In other words: United adore the player, but the fee, the wages and Mourinho’s stance form a triple lock. For now, the door stays shut.
Market shock and the Alex Scott problem
While United wrestle with the top end of the market, their struggles closer to home are just as revealing.
The club have already walked away from deals for Elliot Anderson, Sandro Tonali and Mateus Fernandes, baulking at prices that Tottenham were ultimately willing to meet for the latter two. Spurs, who finished a lowly 17th last season, are suddenly the ones landing the targets United once circled with confidence.
That has forced a rethink. A new six-man midfield shortlist has been drawn up after missing out on West Ham’s Fernandes, and one name keeps rising to the surface: Alex Scott.
The Bournemouth midfielder has been on United’s radar for some time. Graeme Bailey revealed last week that an enquiry from Old Trafford was met with a swift and firm response from the Cherries. Scott is admired, but not available on the cheap – or perhaps at all.
Wheeler suggests Scott could be the next midfielder United turn to in earnest, though it remains too early to say whether that interest will harden into a formal bid. The problem is that the goalposts have moved.
Bournemouth initially valued Scott at around £60m earlier in the summer. Then Manchester City paid £116m for Elliot Anderson, and the market lurched. The Cherries have reassessed. Scott’s price is now thought to have climbed to a minimum of £80m.
That figure comes with a clear message: he is, officially, “not for sale”.
Bournemouth intend to back that up by rewarding Scott with a new two-year deal. The plan is to secure him on improved terms, while likely inserting a release clause that gives them control now and flexibility later. For United, that offers only distant hope.

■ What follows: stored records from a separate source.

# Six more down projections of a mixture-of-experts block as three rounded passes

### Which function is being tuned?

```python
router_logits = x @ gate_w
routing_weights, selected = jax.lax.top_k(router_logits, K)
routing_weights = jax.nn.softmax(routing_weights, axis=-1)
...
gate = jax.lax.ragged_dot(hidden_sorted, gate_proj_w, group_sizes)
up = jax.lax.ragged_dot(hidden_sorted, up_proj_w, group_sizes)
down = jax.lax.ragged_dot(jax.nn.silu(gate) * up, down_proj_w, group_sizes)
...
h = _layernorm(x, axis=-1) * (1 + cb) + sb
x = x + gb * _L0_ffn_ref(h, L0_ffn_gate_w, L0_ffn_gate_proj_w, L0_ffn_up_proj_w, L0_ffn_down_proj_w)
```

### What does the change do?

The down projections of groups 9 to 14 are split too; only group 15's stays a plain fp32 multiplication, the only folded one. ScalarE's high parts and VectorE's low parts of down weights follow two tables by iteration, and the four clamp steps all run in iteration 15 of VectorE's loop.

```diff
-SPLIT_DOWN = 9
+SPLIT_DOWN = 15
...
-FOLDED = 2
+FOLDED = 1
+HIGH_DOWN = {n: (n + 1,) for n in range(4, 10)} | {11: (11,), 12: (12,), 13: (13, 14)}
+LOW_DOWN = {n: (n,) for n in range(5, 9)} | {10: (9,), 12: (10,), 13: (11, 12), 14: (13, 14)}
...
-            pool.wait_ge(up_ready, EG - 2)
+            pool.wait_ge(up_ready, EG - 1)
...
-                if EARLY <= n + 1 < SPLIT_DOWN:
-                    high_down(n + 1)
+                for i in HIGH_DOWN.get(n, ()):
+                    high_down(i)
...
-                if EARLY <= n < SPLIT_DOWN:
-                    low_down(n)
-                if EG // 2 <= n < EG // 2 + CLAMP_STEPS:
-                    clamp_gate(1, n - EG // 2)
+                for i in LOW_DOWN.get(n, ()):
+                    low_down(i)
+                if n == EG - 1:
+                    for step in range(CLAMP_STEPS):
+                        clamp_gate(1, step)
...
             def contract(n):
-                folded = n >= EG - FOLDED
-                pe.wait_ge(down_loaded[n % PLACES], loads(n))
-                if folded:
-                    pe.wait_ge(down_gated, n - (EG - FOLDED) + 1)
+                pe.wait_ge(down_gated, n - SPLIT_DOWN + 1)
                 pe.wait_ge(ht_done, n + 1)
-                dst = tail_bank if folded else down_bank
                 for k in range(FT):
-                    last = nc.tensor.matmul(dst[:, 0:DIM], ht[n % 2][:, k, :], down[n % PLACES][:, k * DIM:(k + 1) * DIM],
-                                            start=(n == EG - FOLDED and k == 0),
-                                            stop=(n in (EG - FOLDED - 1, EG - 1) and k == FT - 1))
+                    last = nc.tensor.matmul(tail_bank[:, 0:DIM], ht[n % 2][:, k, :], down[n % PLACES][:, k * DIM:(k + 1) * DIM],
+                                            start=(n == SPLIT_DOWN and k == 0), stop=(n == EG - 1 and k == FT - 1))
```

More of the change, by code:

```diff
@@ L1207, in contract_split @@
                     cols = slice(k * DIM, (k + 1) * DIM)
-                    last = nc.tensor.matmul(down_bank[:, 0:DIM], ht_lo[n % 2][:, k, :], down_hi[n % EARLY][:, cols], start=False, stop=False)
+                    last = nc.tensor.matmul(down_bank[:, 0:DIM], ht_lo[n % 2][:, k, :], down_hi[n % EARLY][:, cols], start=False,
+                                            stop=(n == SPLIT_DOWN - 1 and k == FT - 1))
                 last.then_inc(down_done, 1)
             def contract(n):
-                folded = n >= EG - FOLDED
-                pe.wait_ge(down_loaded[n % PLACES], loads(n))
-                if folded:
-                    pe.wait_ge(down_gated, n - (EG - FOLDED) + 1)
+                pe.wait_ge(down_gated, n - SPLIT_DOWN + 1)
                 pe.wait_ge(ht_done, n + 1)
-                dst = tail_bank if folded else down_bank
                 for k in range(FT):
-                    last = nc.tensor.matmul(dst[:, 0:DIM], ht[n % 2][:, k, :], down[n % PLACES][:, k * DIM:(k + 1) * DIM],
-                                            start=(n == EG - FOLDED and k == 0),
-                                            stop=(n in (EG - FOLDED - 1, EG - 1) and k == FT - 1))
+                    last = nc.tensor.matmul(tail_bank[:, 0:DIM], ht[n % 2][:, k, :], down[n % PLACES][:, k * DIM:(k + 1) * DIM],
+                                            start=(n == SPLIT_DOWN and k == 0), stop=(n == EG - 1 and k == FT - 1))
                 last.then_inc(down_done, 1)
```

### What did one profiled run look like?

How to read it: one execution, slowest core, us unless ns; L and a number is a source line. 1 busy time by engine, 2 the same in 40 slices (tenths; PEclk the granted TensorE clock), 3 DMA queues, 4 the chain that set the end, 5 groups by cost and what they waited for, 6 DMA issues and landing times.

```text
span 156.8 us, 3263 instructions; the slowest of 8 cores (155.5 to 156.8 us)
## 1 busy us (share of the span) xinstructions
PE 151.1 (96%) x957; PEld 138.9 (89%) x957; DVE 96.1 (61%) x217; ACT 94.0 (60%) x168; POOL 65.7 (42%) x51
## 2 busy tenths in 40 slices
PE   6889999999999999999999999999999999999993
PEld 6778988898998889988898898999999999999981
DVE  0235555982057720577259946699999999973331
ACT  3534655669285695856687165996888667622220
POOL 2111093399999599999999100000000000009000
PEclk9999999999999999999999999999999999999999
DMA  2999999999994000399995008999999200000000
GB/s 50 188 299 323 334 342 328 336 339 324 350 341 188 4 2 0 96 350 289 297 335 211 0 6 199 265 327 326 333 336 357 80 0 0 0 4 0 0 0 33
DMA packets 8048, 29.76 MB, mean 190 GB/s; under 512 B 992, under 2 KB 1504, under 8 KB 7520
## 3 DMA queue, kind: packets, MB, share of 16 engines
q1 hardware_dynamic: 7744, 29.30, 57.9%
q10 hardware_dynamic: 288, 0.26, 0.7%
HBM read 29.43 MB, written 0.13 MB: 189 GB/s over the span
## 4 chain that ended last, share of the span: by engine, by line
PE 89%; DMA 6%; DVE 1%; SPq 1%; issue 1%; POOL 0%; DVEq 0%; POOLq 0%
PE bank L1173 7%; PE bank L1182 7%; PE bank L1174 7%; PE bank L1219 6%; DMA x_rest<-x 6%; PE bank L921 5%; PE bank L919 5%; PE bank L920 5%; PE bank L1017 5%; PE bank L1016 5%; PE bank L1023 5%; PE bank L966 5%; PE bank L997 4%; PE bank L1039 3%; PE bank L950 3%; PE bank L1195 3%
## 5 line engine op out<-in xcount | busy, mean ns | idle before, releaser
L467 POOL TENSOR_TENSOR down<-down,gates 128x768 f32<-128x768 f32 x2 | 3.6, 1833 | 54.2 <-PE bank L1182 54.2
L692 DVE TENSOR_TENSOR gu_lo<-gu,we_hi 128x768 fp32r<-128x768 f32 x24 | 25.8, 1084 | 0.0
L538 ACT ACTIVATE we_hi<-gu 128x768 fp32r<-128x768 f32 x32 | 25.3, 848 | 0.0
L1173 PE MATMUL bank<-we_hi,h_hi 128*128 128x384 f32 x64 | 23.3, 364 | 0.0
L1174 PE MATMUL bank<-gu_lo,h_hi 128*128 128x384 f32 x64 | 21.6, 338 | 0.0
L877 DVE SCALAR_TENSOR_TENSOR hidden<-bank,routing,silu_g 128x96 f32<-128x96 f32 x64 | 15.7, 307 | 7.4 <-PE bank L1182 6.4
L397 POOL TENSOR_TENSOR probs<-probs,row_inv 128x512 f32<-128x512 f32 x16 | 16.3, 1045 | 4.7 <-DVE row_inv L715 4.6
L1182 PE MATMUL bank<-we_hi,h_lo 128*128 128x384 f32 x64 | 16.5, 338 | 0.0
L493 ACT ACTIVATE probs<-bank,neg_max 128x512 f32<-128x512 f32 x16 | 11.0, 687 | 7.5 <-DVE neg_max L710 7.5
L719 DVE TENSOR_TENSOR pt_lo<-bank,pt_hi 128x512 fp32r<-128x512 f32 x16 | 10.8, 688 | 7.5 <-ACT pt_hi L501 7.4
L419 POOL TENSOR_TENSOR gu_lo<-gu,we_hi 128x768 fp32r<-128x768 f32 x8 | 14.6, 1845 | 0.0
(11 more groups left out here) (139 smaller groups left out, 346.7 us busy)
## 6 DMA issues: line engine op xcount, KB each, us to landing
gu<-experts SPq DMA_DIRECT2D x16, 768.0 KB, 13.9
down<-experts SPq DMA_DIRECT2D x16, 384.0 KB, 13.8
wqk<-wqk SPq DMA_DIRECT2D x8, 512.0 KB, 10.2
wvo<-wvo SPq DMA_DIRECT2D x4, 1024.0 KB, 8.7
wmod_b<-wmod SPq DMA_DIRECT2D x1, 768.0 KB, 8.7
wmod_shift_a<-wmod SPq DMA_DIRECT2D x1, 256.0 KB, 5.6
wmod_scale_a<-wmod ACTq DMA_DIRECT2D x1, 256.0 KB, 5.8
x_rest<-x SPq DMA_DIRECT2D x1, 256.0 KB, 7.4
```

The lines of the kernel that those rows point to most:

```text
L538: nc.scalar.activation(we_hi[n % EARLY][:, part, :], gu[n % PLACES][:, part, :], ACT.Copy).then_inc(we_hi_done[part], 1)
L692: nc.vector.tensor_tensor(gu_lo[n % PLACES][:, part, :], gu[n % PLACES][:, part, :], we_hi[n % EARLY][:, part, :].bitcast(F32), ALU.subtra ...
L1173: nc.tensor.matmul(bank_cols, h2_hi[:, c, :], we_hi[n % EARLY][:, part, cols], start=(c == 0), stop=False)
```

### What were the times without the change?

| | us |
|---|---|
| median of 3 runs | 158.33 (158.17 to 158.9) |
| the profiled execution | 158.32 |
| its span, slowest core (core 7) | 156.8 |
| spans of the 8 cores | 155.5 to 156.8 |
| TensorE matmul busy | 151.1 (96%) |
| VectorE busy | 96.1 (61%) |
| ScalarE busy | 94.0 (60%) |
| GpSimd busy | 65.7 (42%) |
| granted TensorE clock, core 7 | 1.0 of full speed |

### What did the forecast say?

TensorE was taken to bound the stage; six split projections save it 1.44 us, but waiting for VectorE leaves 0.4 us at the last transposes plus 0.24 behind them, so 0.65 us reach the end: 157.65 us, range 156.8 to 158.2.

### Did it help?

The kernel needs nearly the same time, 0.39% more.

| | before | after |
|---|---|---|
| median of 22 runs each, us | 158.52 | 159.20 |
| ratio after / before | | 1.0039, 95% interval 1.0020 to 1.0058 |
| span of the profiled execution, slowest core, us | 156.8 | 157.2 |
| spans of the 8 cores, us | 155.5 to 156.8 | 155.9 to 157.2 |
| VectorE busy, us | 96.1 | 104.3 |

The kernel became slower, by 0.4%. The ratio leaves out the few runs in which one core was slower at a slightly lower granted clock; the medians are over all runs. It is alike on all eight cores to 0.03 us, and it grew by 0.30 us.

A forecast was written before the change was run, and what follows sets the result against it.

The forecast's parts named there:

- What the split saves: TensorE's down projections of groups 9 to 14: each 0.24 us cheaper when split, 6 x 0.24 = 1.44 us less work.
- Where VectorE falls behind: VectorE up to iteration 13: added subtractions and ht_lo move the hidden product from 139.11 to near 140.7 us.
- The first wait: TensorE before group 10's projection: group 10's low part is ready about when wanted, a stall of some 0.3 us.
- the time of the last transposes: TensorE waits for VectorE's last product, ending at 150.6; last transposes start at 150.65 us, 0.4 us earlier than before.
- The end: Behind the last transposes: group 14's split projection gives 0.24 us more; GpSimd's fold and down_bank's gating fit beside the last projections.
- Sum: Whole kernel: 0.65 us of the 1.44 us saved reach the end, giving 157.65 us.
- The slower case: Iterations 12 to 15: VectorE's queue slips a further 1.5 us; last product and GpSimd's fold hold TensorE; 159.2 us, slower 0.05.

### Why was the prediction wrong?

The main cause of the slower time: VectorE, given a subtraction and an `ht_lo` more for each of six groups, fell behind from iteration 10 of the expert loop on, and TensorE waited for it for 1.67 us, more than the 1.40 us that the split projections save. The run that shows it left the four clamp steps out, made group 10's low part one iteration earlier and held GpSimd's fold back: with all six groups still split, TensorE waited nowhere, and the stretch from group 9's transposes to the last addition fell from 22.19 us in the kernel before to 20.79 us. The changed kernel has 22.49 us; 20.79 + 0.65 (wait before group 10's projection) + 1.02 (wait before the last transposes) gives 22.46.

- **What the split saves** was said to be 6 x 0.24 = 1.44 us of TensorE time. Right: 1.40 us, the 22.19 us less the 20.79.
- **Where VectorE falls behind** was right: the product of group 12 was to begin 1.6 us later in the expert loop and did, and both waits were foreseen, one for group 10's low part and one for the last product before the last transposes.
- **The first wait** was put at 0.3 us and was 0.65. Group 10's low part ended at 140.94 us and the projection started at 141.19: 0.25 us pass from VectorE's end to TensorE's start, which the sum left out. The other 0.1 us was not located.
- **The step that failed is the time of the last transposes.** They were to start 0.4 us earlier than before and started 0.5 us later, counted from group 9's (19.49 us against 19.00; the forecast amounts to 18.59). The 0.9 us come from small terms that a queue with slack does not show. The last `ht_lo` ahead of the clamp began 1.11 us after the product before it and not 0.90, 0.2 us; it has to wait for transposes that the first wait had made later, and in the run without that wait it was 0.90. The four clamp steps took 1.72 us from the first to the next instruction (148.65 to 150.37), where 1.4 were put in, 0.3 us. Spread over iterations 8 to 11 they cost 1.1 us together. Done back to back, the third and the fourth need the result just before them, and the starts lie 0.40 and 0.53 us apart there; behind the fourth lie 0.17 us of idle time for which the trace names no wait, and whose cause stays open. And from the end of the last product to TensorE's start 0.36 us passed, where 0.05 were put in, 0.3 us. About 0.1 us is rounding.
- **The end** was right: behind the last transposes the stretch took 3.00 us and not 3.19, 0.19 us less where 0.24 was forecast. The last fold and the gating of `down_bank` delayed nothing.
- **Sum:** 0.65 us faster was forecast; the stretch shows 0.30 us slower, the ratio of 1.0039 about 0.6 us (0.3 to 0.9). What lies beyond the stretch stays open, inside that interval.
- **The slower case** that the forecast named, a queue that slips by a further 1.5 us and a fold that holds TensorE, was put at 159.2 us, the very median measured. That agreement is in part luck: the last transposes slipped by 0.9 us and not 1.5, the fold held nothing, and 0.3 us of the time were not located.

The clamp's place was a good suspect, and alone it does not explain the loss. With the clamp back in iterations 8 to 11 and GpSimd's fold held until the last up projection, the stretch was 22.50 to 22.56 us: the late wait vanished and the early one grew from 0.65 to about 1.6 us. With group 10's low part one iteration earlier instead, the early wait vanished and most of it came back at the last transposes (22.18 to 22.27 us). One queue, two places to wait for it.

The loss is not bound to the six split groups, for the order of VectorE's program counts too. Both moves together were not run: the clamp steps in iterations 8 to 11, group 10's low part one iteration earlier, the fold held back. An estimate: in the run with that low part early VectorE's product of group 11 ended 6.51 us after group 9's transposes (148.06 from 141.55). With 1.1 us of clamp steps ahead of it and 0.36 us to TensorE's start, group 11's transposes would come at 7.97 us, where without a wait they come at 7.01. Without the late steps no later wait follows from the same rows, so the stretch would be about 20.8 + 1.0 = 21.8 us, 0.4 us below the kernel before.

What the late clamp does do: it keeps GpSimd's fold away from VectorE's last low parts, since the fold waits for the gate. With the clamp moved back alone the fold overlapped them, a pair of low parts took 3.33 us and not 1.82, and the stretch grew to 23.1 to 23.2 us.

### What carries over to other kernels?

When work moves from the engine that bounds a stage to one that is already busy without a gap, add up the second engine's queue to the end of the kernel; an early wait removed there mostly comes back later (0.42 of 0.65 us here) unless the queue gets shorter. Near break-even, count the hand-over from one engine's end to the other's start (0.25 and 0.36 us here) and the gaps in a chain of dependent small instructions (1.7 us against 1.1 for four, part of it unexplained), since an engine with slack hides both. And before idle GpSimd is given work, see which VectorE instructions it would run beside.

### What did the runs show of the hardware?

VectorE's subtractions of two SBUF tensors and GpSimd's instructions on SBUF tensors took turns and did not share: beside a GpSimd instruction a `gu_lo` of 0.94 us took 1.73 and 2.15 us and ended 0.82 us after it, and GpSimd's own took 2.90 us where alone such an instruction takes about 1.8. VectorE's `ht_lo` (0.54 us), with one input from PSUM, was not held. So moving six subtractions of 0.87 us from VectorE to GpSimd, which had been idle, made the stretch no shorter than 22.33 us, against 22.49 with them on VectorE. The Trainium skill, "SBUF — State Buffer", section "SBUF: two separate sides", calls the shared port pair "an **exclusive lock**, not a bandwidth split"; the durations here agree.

Any realistic move may have to wait until that clause can be triggered on their terms, not Bournemouth’s.
Tyler Adams and the scramble for alternatives
So where do United turn when a dream like Tchouaméni is financially out of reach and a domestic target like Scott is locked behind a “not for sale” sign?
BBC Sport reports that the club could “quickly pivot” to a second Bournemouth midfielder: Tyler Adams.

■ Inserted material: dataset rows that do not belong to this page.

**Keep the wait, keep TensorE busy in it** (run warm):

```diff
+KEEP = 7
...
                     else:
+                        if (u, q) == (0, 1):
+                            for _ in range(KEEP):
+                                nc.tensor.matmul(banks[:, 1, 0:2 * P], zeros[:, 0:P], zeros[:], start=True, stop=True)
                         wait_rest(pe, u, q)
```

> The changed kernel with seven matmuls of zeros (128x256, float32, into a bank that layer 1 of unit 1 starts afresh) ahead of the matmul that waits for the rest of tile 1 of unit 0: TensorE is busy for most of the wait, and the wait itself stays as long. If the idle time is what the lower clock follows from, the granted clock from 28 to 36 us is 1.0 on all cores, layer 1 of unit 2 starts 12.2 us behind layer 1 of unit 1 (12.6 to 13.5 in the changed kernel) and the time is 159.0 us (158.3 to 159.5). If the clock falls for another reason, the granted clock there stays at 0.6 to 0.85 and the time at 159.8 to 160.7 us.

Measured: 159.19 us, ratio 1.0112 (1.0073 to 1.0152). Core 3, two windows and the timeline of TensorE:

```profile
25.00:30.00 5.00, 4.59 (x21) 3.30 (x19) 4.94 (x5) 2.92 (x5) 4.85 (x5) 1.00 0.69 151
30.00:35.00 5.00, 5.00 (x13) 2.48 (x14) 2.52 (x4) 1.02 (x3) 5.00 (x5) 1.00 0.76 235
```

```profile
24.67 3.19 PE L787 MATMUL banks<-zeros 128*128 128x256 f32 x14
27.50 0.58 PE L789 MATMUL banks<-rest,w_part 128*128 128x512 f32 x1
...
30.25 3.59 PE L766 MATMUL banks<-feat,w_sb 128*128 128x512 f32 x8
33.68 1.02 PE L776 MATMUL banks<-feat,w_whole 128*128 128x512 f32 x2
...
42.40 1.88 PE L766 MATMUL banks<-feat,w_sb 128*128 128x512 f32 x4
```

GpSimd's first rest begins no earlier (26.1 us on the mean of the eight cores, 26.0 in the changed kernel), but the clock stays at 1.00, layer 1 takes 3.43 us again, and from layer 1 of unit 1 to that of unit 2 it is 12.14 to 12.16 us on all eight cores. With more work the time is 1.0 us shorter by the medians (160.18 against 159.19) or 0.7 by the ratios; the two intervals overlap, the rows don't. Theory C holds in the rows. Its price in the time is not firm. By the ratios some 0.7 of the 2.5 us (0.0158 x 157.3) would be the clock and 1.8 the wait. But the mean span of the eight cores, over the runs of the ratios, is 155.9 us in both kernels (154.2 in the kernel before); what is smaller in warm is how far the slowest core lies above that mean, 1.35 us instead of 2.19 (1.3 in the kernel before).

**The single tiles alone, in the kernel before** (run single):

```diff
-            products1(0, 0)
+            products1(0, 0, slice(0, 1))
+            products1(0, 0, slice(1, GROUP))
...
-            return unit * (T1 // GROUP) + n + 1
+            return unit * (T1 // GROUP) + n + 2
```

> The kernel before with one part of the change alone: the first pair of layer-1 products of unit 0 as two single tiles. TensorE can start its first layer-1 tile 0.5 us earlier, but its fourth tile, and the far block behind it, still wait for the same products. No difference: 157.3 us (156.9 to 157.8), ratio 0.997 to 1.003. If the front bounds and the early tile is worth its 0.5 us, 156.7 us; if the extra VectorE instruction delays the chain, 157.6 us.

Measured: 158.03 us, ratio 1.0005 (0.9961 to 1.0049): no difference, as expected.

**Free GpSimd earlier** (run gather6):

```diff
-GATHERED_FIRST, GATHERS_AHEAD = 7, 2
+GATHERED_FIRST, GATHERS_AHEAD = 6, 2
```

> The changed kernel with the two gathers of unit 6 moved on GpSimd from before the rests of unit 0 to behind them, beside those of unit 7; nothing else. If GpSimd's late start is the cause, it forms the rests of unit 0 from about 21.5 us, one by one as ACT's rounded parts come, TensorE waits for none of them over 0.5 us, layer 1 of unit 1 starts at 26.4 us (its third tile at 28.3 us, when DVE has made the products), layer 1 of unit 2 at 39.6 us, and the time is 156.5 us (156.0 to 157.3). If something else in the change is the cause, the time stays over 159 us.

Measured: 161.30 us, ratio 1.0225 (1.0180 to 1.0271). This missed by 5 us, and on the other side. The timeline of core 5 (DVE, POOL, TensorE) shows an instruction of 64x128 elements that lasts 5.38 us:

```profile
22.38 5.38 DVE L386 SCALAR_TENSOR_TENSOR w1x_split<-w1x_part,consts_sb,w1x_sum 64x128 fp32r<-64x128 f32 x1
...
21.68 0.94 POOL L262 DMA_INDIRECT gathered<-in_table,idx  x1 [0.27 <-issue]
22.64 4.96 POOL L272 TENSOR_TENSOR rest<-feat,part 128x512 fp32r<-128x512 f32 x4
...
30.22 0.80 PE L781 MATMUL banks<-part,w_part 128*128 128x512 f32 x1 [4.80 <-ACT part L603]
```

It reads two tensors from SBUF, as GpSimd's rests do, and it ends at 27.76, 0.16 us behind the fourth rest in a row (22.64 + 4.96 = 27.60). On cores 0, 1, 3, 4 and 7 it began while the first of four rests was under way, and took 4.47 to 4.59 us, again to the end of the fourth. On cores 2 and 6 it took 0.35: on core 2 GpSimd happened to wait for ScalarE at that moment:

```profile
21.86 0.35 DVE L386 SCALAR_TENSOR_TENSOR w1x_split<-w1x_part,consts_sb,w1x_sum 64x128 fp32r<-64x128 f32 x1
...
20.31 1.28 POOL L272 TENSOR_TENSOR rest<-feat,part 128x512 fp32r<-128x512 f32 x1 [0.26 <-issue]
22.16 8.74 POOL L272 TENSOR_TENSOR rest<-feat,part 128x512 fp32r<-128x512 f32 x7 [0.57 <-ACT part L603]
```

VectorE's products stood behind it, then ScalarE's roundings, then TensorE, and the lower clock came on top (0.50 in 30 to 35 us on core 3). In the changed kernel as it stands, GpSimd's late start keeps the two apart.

The American, along with Brighton’s Carlos Baleba, is among the names being assessed as United take stock after missing out on Fernandes. The report is blunt about the current state of play:
“After missing out on Fernandes, United are assessing the situation. They have most recently been linked with Bournemouth’s Alex Scott, although Arsenal have already been told the 22-year-old is not for sale and his current club are keen to tie him down to a long-term contract.
“A second Bournemouth midfielder in Tyler Adams and Brighton’s Carlos Baleba have also been mentioned.”

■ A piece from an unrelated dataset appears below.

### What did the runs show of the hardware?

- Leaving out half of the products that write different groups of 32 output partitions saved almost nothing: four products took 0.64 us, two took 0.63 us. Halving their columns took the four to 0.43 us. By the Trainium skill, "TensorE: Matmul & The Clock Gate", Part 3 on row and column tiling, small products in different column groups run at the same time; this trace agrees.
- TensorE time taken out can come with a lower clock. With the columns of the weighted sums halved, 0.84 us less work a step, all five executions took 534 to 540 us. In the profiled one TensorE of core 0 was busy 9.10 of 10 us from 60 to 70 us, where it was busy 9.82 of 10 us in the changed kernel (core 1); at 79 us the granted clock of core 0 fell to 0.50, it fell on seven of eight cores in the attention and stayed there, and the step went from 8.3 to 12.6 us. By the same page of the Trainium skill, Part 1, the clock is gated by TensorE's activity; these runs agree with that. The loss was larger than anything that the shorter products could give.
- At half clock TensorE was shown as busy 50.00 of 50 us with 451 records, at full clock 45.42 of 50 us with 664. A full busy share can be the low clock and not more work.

Adams would represent a different profile: a ball-winner, a screener, a player whose value lies in structure and security rather than star power. Baleba offers youth and upside. Neither brings the headline weight of Tchouaméni, but that might be the point. Under INEOS, United are trying to break the habit of chasing the biggest name at any cost.
The tension is obvious. Hold the line on fees and wages, and you risk losing ground in the race for elite talent. Break it, and the club slides back towards the financial chaos this regime is desperate to avoid.
United’s midfield rebuild is being shaped not just by scouting reports and tactical plans, but by a market that has been distorted at the top and hardened in the middle. They love Tchouaméni. They admire Scott. They are studying Adams and Baleba.
Now comes the question that will define their summer: in a landscape where every target seems overpriced or off-limits, who do they actually manage to bring through the door?